DocsChatGuidesWriting an Adapter

Writing an Adapter

Learn how to implement a custom Agent adapter so @ngaf/chat components work with any backend — whether that is a custom RPC service, an in-process mock, or an exotic streaming protocol.

When to Write Your Own Adapter

@ngaf/langgraph covers LangGraph backends and @ngaf/ag-ui covers any AG-UI-compatible backend. Everything else needs a hand-rolled adapter. Common scenarios:

  • Custom RPC or HTTP API — your backend speaks neither LangGraph Server nor the AG-UI protocol.
  • In-process logic — you want the chat UI without any network call (demos, playgrounds, offline-first apps).
  • Testing — a deterministic in-process adapter is faster and more reliable than hitting a real agent in unit tests.
  • Exotic transports — WebSockets, gRPC-Web, or any other streaming mechanism.

The Contract

Every @ngaf/chat primitive and composition accepts an Agent object. The type lives in @ngaf/chat and is intentionally runtime-neutral — it says nothing about HTTP, LangGraph, or any specific backend.
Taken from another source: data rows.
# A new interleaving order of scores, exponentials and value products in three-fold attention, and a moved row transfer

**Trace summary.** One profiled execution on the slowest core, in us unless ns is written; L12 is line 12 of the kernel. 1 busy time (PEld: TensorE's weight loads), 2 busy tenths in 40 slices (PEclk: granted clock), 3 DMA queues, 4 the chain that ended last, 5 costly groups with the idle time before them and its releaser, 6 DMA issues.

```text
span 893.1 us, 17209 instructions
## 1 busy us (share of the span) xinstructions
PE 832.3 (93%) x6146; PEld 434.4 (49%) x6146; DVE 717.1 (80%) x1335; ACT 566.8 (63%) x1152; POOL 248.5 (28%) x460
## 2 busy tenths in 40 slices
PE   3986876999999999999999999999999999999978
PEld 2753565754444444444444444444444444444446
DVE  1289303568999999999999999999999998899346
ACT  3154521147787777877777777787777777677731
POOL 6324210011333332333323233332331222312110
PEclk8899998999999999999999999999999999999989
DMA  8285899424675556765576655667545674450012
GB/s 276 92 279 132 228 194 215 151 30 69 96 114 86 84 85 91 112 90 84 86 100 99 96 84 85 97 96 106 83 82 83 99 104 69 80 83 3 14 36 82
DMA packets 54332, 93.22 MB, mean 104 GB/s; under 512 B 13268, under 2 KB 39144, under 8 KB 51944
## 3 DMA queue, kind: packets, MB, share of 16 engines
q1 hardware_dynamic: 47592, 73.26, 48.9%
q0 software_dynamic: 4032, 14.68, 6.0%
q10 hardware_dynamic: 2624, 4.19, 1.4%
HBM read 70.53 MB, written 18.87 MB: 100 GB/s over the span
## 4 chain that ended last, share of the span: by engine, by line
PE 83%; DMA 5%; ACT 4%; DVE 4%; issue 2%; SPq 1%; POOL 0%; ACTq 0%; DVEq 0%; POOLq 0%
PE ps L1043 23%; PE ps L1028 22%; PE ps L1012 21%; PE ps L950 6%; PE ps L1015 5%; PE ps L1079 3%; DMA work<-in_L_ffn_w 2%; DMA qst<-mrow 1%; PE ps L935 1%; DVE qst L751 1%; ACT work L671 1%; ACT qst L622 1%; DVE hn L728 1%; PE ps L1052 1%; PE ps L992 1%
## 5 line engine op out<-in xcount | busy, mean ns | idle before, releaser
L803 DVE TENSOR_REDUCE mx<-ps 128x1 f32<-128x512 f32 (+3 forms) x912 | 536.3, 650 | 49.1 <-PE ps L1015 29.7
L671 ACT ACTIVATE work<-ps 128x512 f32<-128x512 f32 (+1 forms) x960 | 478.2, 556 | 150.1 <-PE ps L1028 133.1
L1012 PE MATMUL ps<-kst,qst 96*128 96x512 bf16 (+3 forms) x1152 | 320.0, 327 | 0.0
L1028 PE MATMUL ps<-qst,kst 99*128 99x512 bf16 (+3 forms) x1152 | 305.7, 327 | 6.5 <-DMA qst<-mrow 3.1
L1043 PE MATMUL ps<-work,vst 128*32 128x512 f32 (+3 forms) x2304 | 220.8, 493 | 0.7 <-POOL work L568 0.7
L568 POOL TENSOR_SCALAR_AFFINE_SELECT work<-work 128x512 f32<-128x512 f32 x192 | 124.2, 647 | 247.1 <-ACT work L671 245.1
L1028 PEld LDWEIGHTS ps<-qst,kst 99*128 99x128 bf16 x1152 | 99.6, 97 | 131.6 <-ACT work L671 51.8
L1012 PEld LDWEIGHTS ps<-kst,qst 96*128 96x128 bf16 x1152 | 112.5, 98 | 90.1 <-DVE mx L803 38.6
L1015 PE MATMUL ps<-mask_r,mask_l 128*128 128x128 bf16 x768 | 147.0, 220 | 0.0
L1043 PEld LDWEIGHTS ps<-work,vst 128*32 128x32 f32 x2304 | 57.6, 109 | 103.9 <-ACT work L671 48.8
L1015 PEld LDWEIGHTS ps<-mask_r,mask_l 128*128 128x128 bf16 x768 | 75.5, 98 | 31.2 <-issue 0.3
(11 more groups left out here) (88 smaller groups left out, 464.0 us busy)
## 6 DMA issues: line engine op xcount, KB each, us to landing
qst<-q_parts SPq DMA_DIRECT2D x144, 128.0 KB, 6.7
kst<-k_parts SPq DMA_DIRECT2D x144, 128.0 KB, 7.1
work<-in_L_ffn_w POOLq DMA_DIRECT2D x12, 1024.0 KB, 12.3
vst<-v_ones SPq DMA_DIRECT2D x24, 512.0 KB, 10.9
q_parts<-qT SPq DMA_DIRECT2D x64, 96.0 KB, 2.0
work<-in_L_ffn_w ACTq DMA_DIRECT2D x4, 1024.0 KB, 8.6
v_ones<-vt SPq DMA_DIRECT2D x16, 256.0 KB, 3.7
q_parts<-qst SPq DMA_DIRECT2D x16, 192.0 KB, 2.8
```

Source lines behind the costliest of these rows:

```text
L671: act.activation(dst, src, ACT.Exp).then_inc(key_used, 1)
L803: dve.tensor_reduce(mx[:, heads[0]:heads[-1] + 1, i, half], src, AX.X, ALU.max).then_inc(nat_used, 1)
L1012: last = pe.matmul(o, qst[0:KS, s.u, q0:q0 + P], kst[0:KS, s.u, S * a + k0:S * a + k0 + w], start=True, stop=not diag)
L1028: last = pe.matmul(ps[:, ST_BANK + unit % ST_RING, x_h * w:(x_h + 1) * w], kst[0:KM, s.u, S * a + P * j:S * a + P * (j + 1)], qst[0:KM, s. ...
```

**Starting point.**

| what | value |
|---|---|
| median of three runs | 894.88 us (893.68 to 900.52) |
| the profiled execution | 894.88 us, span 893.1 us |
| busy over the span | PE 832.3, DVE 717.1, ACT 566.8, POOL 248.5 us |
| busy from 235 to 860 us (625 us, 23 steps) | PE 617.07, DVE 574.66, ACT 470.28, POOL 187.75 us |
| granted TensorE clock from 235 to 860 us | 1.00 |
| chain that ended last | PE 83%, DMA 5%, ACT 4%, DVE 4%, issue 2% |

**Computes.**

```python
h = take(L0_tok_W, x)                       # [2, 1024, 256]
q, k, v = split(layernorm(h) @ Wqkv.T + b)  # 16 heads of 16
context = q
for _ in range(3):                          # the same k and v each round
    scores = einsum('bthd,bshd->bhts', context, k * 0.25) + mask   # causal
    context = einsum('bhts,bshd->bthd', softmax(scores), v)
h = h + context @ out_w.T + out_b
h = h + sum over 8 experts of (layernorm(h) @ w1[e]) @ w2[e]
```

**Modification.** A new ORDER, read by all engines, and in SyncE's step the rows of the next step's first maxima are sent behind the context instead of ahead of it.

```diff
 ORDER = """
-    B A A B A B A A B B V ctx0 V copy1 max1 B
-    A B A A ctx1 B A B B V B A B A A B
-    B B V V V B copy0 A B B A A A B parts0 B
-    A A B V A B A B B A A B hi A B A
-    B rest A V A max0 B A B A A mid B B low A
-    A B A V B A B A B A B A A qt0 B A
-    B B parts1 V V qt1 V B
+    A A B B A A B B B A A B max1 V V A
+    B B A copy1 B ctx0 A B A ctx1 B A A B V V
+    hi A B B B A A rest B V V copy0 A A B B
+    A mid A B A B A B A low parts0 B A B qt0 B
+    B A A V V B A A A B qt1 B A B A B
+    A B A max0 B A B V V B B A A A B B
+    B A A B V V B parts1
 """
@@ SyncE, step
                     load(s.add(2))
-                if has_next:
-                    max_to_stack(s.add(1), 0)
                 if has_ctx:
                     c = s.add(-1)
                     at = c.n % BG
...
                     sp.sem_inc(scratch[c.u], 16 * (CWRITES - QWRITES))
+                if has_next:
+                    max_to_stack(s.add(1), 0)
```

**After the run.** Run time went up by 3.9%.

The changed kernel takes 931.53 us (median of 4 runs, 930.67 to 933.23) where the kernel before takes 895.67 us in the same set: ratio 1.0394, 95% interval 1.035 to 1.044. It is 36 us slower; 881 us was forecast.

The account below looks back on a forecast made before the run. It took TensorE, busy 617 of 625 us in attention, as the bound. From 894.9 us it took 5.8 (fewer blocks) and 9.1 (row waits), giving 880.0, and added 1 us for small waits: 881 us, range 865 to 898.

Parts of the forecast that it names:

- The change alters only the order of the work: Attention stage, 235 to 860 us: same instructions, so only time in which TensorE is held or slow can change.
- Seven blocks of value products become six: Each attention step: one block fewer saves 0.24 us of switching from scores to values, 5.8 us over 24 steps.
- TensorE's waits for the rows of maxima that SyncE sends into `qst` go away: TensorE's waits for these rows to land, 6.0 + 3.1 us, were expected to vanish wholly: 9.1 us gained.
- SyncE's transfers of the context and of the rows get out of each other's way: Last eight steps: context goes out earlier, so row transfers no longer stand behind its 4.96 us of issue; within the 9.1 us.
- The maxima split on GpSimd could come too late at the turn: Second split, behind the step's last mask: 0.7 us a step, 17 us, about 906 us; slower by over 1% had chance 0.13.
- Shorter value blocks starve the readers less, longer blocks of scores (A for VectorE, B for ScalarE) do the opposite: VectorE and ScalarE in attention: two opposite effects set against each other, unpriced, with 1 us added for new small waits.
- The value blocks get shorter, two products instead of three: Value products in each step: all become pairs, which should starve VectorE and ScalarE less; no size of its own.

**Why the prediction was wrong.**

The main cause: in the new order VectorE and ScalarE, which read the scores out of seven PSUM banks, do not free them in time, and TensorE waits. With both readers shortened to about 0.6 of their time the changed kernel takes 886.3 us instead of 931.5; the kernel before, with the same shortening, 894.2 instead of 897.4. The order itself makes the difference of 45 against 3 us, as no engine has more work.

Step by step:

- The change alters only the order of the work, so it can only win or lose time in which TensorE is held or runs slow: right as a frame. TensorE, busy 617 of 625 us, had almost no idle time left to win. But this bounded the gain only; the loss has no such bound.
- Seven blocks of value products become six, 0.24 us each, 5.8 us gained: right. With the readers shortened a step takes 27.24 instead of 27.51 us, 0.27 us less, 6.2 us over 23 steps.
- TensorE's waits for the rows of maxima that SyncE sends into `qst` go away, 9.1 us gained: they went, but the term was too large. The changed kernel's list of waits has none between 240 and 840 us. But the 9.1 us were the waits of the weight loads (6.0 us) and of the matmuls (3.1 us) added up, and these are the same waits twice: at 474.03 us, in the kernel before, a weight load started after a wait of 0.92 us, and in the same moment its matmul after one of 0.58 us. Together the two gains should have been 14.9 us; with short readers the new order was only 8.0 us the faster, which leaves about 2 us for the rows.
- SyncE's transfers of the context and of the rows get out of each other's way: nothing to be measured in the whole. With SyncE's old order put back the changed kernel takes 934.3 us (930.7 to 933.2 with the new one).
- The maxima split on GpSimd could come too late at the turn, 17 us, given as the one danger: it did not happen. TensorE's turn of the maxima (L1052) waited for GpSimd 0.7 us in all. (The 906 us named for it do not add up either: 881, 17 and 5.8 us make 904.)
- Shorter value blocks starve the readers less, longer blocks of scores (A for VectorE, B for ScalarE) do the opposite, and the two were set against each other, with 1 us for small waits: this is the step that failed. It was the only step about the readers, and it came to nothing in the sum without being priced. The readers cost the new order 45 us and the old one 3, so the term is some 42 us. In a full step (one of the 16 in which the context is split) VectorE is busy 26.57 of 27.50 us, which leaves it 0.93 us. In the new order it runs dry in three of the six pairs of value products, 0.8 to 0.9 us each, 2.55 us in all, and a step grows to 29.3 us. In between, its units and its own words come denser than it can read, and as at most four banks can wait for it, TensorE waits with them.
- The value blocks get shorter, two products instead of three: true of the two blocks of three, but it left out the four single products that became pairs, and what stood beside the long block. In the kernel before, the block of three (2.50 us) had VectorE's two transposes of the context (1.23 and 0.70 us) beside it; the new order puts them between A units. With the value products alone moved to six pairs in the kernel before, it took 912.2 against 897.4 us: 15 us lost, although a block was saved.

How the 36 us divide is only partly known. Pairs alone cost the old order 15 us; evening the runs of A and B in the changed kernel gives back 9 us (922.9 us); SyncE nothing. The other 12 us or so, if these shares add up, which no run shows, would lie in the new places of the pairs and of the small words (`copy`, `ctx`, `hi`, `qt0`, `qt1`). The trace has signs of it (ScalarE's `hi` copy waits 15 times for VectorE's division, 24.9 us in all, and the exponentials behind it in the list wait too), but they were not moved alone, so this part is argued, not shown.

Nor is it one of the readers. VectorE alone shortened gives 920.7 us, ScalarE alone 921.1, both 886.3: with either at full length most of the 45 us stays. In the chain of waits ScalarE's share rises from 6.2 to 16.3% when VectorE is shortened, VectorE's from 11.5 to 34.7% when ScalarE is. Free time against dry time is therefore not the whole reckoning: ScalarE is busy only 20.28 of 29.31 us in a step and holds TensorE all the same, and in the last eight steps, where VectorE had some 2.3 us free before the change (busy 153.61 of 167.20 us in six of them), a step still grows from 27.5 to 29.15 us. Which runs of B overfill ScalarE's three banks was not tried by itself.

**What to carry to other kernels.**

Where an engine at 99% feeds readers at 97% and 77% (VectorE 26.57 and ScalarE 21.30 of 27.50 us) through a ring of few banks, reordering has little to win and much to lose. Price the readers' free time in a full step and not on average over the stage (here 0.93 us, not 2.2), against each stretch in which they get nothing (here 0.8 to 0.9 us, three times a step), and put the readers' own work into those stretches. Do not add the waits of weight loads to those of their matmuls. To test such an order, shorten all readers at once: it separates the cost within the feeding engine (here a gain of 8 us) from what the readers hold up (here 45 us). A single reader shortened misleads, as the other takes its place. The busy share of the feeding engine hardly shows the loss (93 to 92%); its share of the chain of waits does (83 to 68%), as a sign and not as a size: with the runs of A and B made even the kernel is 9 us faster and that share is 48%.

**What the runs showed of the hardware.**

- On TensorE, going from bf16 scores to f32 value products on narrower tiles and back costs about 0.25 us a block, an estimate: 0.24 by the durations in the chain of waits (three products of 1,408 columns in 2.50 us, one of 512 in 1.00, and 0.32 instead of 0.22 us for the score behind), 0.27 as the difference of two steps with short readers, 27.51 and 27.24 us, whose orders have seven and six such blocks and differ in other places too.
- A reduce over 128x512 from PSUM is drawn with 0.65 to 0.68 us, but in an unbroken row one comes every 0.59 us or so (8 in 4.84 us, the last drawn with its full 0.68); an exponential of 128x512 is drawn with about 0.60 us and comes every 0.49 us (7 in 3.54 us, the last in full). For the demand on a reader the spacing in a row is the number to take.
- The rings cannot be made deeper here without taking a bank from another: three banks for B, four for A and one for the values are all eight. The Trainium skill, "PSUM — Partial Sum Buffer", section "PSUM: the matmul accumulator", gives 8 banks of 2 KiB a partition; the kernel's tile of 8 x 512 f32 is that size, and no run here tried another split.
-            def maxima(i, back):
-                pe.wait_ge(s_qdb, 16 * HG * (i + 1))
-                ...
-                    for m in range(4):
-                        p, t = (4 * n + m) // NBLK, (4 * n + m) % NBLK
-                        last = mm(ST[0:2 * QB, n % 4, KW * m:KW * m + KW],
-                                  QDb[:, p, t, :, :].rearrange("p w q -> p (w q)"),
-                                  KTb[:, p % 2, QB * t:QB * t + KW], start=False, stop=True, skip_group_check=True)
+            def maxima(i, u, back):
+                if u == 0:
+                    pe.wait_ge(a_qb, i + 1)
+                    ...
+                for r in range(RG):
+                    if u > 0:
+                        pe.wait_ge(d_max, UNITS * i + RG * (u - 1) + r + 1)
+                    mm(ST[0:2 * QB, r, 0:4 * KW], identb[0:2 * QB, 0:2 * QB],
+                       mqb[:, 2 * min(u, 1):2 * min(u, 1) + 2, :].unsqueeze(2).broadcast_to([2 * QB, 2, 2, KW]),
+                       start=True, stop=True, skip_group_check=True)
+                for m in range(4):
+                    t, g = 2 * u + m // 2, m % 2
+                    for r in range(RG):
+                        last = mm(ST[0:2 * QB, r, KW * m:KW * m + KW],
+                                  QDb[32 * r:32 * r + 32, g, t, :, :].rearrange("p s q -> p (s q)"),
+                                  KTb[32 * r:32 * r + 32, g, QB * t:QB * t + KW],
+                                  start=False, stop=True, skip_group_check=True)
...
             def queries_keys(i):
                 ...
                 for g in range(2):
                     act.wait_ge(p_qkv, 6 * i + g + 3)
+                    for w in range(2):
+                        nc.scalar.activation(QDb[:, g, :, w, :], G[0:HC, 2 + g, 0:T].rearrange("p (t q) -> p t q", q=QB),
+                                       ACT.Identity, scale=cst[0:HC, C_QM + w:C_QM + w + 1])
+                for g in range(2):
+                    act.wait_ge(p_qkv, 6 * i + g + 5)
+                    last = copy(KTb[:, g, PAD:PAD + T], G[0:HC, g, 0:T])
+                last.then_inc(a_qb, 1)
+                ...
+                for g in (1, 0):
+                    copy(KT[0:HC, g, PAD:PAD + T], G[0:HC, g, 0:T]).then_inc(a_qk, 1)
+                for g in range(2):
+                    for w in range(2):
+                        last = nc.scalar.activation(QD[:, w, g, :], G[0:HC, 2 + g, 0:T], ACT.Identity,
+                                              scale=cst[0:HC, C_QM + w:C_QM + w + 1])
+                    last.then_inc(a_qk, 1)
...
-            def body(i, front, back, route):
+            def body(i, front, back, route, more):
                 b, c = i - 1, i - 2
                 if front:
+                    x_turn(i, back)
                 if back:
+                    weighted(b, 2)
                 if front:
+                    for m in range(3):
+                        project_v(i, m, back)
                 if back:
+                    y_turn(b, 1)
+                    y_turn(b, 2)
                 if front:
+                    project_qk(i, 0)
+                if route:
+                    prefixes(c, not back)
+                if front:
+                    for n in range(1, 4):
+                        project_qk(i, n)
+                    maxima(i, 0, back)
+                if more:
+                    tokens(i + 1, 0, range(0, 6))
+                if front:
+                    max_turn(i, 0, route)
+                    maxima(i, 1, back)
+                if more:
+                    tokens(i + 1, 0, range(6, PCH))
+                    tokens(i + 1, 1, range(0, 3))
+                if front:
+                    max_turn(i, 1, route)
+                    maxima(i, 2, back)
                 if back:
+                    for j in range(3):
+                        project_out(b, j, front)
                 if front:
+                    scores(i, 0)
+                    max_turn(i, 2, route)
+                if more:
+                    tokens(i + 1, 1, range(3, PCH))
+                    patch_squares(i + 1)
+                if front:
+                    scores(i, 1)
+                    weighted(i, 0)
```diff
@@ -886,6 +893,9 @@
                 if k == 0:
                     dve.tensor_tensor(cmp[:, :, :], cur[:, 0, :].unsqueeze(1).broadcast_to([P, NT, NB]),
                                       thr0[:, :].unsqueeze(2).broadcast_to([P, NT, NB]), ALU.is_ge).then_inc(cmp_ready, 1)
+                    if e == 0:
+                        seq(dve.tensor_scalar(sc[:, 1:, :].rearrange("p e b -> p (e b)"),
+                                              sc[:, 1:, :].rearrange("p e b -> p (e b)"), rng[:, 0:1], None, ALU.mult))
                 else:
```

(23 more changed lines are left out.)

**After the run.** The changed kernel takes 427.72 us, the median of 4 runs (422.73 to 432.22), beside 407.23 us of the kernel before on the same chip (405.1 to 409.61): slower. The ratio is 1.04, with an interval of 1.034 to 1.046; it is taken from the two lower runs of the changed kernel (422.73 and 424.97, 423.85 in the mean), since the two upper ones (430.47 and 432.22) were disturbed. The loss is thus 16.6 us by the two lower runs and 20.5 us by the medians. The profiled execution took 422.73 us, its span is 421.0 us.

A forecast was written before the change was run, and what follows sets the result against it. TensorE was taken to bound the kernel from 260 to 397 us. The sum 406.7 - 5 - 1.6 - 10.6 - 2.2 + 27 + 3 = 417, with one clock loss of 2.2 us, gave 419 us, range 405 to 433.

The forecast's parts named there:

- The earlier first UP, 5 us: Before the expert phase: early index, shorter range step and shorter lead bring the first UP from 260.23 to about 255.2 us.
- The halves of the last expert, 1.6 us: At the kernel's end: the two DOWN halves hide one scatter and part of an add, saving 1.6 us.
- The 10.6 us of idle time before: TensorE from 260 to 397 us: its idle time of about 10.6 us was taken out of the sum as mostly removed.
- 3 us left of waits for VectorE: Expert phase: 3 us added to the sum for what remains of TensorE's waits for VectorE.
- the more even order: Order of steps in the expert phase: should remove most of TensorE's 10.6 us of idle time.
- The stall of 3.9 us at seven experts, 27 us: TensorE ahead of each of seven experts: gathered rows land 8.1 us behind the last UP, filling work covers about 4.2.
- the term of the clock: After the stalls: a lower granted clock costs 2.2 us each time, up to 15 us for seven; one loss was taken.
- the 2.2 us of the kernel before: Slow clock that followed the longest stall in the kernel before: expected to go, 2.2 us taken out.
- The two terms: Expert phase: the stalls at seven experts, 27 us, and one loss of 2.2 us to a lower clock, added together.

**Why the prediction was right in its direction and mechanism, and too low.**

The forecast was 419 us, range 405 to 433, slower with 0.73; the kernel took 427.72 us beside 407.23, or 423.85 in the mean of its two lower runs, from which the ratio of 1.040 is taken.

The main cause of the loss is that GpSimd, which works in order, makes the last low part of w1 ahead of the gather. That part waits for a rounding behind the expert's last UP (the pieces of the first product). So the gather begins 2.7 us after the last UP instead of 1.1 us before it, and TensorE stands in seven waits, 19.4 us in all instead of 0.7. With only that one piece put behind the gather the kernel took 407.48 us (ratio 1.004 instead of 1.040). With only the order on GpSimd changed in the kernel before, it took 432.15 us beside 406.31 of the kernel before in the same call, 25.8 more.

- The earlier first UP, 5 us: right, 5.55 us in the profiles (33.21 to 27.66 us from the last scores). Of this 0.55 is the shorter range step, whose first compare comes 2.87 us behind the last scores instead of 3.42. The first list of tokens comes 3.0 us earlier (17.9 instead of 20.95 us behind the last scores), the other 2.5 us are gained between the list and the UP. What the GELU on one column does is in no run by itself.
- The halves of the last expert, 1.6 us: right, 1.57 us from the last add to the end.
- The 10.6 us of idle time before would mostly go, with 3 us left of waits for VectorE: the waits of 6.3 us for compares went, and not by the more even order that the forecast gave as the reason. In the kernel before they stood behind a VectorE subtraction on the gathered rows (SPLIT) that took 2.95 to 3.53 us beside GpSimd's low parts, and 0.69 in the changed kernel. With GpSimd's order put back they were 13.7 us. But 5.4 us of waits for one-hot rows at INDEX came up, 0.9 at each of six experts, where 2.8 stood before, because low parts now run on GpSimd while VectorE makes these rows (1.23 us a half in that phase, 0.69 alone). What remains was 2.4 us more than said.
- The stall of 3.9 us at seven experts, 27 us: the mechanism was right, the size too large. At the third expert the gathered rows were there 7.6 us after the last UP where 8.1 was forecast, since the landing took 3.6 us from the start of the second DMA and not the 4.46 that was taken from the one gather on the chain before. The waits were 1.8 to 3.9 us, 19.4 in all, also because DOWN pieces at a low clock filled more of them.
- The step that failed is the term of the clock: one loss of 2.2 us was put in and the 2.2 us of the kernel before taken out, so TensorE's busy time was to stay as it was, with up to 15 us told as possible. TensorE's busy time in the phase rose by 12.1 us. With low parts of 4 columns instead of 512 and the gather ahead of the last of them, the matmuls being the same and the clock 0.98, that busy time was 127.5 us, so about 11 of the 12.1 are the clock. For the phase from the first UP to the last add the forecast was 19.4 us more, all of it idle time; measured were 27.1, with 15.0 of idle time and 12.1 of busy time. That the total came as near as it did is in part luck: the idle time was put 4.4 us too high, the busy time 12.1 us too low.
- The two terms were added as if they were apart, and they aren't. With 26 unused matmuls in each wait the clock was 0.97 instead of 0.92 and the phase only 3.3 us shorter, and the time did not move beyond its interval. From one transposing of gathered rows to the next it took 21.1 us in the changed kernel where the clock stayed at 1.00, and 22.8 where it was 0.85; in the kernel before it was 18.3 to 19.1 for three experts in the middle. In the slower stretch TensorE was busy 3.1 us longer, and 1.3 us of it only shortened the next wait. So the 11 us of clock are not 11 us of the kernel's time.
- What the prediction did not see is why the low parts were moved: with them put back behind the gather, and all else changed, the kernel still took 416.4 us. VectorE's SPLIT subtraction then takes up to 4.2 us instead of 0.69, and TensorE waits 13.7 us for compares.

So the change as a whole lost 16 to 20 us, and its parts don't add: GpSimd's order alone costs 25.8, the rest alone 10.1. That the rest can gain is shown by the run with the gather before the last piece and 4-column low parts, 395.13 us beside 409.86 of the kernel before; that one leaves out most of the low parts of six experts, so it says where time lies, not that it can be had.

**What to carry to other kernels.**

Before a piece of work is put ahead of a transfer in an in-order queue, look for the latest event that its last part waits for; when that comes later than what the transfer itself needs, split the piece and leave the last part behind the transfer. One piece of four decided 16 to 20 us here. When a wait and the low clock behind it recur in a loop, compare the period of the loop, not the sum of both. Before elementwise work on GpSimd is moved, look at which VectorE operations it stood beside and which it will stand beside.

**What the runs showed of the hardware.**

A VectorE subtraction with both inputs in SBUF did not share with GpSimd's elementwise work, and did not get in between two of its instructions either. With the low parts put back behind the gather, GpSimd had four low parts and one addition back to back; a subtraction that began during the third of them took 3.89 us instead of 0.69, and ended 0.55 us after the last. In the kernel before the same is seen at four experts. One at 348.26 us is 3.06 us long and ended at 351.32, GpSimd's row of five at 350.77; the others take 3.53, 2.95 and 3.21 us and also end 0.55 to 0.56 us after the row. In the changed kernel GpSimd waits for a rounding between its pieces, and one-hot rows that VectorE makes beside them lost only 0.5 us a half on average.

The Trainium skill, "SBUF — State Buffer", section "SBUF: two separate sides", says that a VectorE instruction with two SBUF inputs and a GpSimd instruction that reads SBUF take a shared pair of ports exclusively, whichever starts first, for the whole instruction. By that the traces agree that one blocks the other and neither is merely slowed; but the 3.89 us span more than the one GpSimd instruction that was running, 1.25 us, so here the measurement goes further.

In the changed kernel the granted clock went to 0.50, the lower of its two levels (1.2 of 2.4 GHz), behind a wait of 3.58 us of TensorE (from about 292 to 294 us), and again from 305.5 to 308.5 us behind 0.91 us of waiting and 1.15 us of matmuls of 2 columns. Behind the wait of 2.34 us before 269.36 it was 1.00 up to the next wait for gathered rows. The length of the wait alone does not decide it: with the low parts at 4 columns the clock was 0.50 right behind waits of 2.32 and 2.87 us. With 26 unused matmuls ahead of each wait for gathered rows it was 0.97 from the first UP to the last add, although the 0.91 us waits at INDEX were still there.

import type { Agent } from '@ngaf/chat';

An Agent is a set of Angular signals (reactive state) plus an RxJS observable of events, a submit method to send a message or resume an interrupted run, and a stop method to abort the in-flight run.

Field-by-Field Reference

FieldTypeWhat you supply
messagesSignal<Message[]>A signal of the conversation messages so far
statusSignal<AgentStatus>'idle' | 'running' | 'error'
isLoadingSignal<boolean>true while a run is in flight
errorSignal<unknown>Last error, or null
toolCallsSignal<ToolCall[]>Tool invocations and their results
stateSignal<Record<string, unknown>>Backend-defined state snapshot
events$Observable<AgentEvent>Discriminated state_update / custom events
submit(input, opts?) => Promise<void>Send a message or resume
stop() => Promise<void>Abort the in-flight run
interrupt?Signal<AgentInterrupt | undefined>(optional) Current pause-for-input
subagents?Signal<Map<string, Subagent>>(optional) Spawned subagents
Optional fields

interrupt and subagents are optional. Runtimes that do not support these concepts can leave them undefined. Components that need them gracefully fall back when they are absent.

events$ and signals

The design invariant is: state lives on signals; events$ carries only things that are not derivable from signals. If your runtime produces no custom events, set events$ to EMPTY from RxJS — the type system requires the field to be present, but nothing forces you to emit.

Worked Example: An In-Process Echo Adapter

Below is a complete EchoAgent factory — roughly 80 lines — that satisfies the full Agent contract without any network call. It demonstrates the signal pattern clearly and is a solid starting point for your own adapter.

On submit, the factory optimistically appends the user message, then after a short delay appends an assistant message that echoes the input back. There are no tool calls, no custom events, and no interrupts.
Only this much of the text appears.